買完菜回家,冬日里天黑得早,路燈替代夕陽斜斜打過來。
在廚房里打開油煙機炒菜時,辛木在客廳里寫卷子。最后一個菜炒完,抽油煙機一關,聽到辛木嘴里輕輕哼著歌。
辛喬勾了勾唇,解下圍裙,探頭叫辛木“洗手去,準備吃飯。”
“好嘞。”
辛木躍起來,過來幫忙端菜擺碗筷。
“慢慢起。”辛喬忍不住提醒。盡管辛木術后恢復得不錯,她還是多存著一份小心。
兩人圍坐在餐桌邊,辛木現在會刻意的跟她找話題“老姐,你知不知道我們班新來一轉校生”
直到辛木筷頭在桌面輕輕一點,辛喬回過神。
“老姐,你是不是走神啦”
“呃”
辛木哼唧一聲“跟你真的很難聊起來。”又埋頭扒飯。
辛喬把一片萵筍夾到她碗里“好吃嗎”
辛木故意做出“吃人嘴短”的可憐臉,氣勢弱下來“很好吃。”
辛喬勾著唇角笑。
她下班、買菜、做飯,看上去跟做任何一份職業的普通人沒什么兩樣。誰會知道她剛剛經歷過一場生死考驗呢,欲跟她搶萵筍的阿姨不會,辛木也不會。
她有一些些喜歡把自己的秘密藏起來。也有一些些驕傲把自己的秘密藏起來。
跟辛喬分開,在周琨鈺眼里好似不算什么大事。
她知道自己對辛喬生出了些特別感覺,這樣的感覺,她
以前也經歷過一次。就像那次一樣,她在自己明確心動以前,劃了條明晰的禁止線。她覺得自己處理得不錯。
直到某天游泳。
她的游泳卡是在某五星級酒店辦的。這里人少,恒溫而舒適,適合勞碌的工作后前來放松。
今天幸運,泳池里除了她,再無他人。
事實上若打個俯視鏡頭往下看,水面一片平靜,連她的身影也看不到。
她潛于水下。
她很擅于憋氣,從小她便發現,她憋氣的功夫比別人更好。這大概是因為,她格外擅長忍耐。
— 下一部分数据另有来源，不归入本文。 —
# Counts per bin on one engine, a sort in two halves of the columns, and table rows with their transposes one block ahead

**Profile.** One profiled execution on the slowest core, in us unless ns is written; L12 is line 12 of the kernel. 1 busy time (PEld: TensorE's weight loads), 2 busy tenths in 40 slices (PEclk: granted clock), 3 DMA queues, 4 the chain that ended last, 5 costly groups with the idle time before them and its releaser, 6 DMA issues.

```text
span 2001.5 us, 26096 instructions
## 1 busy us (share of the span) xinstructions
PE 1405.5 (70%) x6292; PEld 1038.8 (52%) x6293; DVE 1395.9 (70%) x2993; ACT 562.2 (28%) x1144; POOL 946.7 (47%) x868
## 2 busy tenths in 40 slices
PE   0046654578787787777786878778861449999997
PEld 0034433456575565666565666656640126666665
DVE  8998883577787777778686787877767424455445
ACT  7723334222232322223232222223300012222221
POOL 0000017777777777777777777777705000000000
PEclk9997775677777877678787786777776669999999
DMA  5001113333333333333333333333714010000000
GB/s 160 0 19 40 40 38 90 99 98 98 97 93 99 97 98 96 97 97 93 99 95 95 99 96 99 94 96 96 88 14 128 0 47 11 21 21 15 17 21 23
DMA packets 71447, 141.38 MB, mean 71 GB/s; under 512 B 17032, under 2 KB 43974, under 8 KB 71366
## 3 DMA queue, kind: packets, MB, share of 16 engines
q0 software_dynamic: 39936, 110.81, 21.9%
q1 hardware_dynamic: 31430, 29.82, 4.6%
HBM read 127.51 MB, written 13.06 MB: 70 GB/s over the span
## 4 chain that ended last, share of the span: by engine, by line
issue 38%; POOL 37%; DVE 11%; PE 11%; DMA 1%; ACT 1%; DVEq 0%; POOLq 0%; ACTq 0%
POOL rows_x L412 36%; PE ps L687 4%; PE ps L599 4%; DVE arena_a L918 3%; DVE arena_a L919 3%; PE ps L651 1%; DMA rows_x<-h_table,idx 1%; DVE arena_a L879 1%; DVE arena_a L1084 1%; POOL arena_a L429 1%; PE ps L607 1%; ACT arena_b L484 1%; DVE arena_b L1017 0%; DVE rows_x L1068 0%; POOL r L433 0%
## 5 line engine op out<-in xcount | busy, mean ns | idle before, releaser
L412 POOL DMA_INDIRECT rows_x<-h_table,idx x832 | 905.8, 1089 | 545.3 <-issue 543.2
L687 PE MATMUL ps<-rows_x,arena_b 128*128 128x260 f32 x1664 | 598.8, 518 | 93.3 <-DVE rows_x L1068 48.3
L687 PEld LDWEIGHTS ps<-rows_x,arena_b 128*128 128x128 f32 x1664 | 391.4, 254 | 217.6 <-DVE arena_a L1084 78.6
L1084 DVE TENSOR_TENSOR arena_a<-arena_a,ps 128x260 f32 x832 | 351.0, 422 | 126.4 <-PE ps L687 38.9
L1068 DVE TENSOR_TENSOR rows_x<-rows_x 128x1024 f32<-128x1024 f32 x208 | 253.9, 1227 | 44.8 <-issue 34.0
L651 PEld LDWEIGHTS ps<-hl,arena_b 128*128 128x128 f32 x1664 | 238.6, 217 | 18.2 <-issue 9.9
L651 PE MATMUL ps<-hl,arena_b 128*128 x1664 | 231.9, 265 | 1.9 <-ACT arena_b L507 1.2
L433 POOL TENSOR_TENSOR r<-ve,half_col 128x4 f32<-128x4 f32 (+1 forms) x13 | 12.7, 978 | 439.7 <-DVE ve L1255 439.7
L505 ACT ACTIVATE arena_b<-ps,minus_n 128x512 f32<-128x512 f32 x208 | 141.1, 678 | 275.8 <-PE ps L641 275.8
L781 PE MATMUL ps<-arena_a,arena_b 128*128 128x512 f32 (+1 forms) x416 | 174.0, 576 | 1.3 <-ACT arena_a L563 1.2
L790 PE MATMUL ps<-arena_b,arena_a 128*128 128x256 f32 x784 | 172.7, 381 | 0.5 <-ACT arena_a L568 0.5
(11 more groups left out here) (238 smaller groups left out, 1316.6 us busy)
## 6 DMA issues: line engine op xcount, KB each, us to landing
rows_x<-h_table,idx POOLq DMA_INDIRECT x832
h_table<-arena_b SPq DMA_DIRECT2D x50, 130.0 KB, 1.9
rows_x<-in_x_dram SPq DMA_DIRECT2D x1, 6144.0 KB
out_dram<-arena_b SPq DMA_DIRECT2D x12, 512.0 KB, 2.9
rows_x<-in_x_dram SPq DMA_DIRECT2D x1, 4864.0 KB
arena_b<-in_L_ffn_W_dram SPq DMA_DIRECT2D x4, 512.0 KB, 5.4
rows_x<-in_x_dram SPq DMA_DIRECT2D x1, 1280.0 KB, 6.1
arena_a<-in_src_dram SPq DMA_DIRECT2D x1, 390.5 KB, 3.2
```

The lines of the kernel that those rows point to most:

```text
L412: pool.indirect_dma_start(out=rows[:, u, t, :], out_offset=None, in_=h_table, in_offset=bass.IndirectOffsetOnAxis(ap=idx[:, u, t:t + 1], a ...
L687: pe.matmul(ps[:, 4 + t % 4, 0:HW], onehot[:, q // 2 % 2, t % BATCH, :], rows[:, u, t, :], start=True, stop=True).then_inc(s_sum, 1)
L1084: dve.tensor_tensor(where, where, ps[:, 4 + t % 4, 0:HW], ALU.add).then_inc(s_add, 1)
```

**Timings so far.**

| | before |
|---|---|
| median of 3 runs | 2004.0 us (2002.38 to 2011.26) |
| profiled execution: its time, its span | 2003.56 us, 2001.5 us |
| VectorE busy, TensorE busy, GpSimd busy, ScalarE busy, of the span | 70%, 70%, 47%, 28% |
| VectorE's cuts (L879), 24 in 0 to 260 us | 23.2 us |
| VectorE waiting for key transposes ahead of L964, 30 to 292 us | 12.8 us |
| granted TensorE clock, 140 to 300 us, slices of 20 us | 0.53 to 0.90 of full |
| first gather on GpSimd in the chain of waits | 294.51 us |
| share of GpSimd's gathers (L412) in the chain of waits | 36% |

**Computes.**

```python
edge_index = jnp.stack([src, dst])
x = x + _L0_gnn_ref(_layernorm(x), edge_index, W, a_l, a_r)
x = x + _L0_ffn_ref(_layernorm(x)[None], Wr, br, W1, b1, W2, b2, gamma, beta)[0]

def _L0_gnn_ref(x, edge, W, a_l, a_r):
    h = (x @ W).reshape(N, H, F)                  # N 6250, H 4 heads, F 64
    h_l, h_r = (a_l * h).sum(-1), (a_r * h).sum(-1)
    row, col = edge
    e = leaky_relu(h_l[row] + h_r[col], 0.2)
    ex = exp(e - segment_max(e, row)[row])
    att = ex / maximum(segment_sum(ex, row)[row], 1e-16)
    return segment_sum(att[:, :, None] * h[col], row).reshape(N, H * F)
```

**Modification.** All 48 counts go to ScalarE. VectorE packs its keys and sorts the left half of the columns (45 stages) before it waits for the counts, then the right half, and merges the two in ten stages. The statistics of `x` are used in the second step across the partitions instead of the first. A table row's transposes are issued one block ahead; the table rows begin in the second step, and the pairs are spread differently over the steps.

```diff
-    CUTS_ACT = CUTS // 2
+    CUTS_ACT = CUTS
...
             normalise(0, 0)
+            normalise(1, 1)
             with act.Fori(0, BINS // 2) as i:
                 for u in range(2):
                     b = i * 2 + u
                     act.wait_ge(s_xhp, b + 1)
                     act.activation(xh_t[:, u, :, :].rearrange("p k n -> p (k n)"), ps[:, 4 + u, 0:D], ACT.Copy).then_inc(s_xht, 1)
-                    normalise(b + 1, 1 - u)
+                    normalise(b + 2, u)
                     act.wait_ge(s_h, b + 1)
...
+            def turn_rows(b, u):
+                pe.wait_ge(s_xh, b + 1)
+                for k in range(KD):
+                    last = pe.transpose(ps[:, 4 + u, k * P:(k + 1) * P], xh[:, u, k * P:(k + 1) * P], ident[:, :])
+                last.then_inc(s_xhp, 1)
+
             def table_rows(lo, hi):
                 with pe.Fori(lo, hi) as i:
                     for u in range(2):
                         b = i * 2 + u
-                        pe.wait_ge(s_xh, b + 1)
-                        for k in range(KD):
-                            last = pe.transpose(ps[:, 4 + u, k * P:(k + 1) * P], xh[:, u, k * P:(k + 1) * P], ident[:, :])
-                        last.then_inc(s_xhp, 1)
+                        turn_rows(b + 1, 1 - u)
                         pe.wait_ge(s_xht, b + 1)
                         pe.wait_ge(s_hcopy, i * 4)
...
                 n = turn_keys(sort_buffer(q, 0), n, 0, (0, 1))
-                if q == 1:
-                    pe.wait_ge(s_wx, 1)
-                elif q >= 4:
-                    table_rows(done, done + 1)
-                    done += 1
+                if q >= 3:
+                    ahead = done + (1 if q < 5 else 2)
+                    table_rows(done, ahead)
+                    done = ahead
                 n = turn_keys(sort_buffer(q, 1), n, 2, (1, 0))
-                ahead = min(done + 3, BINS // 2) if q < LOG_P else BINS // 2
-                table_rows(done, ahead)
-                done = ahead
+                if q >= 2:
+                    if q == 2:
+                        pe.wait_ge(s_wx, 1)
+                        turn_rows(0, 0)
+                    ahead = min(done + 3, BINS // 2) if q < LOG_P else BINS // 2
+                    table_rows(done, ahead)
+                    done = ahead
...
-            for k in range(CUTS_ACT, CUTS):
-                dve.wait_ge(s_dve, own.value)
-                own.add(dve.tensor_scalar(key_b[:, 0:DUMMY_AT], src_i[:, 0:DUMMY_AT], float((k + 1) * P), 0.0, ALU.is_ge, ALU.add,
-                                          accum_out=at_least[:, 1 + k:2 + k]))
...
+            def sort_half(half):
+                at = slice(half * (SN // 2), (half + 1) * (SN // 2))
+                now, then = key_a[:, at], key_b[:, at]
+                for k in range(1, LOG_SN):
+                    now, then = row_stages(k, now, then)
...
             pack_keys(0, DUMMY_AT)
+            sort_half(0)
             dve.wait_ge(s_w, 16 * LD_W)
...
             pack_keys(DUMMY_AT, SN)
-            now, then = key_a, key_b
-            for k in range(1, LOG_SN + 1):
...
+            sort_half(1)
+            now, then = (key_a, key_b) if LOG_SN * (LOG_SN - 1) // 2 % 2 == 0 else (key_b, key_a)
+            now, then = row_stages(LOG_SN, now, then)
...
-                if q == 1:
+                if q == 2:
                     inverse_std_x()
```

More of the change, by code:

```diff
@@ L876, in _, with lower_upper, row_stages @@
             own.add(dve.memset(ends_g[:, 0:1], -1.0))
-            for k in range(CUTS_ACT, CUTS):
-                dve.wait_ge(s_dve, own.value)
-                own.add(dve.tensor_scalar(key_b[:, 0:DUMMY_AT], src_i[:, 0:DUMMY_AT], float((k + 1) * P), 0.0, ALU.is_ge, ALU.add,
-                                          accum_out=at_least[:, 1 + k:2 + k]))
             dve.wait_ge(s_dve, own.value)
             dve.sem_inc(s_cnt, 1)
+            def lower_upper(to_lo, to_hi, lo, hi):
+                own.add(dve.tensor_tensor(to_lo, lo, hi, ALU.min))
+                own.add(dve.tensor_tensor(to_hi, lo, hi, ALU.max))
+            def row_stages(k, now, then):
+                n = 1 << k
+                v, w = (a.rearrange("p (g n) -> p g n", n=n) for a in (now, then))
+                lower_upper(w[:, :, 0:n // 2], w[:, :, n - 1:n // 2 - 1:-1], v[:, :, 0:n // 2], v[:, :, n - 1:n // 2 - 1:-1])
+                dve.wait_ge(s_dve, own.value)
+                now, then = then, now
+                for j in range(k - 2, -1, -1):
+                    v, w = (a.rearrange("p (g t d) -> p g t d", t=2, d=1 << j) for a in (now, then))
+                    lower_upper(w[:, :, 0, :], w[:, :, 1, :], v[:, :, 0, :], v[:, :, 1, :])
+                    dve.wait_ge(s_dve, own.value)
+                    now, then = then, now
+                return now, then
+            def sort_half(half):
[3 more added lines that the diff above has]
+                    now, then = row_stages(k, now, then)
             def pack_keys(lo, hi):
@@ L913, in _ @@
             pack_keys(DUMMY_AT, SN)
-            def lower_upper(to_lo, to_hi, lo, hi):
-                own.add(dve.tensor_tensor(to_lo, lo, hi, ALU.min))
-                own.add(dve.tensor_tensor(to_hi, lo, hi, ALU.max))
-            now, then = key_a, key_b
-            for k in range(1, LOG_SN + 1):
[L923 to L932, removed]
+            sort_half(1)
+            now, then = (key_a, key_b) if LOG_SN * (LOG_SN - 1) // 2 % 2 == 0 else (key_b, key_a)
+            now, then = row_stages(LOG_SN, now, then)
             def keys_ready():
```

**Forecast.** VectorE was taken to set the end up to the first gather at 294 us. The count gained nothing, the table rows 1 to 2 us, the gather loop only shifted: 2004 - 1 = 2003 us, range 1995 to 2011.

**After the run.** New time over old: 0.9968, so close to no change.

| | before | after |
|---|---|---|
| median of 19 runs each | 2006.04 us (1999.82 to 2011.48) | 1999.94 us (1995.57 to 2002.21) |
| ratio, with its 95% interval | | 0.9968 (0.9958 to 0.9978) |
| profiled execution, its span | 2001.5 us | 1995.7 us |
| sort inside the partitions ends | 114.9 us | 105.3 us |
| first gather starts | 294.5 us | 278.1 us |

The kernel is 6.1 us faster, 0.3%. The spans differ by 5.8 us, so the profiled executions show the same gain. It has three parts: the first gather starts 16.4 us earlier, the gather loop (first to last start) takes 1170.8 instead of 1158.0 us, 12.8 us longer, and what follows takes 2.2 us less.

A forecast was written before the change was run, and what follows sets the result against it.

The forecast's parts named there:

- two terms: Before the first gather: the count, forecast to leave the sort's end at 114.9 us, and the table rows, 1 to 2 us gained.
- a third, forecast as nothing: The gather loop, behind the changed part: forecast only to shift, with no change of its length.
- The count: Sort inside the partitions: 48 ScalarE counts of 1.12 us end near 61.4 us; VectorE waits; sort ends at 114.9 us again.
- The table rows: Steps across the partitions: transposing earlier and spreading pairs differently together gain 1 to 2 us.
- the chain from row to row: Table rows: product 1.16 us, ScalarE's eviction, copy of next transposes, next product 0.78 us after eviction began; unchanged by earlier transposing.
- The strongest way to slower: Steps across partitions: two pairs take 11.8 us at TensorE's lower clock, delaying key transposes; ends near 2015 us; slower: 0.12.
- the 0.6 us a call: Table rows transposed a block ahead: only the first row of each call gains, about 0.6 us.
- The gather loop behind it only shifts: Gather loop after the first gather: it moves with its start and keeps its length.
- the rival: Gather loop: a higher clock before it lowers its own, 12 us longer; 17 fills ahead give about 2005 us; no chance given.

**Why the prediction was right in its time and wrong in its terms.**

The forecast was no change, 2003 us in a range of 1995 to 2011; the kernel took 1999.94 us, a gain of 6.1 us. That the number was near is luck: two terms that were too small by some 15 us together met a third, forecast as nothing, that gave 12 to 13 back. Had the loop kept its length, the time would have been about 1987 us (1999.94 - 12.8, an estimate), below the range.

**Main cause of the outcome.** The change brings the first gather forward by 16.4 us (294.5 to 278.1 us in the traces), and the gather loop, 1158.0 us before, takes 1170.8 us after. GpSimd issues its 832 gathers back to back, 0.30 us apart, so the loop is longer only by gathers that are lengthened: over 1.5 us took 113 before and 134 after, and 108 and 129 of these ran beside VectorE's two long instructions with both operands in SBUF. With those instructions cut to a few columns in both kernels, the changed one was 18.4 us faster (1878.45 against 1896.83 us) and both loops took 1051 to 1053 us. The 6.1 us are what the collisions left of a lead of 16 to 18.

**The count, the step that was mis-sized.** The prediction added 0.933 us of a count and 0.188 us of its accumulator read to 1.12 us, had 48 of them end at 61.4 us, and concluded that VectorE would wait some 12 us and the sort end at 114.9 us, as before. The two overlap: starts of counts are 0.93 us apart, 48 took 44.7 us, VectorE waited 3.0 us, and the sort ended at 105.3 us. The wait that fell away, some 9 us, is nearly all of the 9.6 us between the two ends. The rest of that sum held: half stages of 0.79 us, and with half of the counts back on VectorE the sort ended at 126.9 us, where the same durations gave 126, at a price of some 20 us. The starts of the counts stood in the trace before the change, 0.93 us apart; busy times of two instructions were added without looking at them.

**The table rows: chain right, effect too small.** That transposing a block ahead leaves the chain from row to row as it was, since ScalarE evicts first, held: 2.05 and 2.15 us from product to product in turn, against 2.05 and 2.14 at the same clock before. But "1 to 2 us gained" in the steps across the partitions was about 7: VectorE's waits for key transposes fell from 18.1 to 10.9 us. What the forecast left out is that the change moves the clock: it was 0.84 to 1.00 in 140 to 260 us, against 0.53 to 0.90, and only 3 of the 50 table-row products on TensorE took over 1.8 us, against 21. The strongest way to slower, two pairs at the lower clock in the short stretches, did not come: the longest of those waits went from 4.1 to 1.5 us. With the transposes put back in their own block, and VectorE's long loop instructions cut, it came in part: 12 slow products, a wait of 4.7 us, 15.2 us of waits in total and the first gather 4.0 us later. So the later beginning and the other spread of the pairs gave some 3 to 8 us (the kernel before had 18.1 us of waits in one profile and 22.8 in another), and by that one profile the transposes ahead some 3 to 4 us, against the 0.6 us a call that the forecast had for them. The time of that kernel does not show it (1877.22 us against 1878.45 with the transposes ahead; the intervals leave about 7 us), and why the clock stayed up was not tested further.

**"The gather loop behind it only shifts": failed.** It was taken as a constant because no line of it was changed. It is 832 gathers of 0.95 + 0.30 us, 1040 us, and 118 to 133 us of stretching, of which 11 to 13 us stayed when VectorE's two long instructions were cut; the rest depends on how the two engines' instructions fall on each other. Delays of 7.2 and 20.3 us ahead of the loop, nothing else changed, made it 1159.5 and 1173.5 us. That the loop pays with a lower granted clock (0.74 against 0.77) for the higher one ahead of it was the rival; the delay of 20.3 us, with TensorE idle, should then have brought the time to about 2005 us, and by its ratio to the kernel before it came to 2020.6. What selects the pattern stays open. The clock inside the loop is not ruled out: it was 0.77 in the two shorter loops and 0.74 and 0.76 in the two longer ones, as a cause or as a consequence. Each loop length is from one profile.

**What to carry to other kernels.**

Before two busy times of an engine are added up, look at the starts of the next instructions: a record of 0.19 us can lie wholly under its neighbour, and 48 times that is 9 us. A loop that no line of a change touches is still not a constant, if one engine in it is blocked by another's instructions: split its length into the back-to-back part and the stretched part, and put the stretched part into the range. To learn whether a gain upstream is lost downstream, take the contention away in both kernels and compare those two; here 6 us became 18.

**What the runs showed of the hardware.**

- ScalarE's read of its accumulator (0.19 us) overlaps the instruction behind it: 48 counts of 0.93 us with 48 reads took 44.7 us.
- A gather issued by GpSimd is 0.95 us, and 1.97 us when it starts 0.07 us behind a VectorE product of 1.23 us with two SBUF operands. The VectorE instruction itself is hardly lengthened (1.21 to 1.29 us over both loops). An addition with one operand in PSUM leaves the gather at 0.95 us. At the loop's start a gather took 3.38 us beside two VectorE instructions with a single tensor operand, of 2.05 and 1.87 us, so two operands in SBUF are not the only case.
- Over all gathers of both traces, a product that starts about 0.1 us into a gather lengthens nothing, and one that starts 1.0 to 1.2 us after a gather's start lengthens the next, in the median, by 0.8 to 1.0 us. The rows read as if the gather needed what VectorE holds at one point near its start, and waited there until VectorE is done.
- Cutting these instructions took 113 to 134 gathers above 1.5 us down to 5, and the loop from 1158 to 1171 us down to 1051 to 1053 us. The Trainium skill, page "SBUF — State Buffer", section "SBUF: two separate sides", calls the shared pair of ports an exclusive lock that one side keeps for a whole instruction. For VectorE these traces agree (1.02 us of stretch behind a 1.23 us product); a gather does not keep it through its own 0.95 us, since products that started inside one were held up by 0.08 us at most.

她向來對自己都狠,直到肺都開始微微發痛的地步,心臟一收一縮,她才忽地躍出水面,胸口起伏不定,眸光倏然一凝。
代珉萱站在泳池邊,默默看著她。
周琨鈺勻勻呼吸,笑著打聲招呼“阿姐,什么時候來的”
代珉萱輕聲答“不久。”
周琨鈺拉著扶手上岸,擦過她身邊,巧妙的留開一段距離,很快把浴巾披在身上“那你慢慢游,我差不多了,我先走。”
代珉萱望著她背影,忽然喚住她“阿鈺。”
周琨鈺回眸。
代珉萱很輕的蜷了下自己的指尖。
周琨鈺注意到了。代珉萱有話想說,但她不開口,于是周琨鈺揚著唇,自己揀個話題“聽說,阿姐昨晚陪大哥出去應酬了。你們相處得怎么樣”
代珉萱不答,往周琨鈺的眼底看。
然而對視一陣,到底是她率先移開了目光。
她垂眸望著恢復平靜的泳池,就像周琨鈺那張毫無波瀾的面孔。
以前周琨鈺不是這樣的。
以前她倆一同念書,偶爾周琨鈺會放下筆嘆口氣,趿著拖鞋仰躺到床上,微蹙著眉揉自己的太陽穴“阿姐。”微微抱怨的語調“好累啊。”
從什么時候開始,周琨鈺在面對她時,也和面對其他人一樣,只剩一張無暇的笑顏了呢。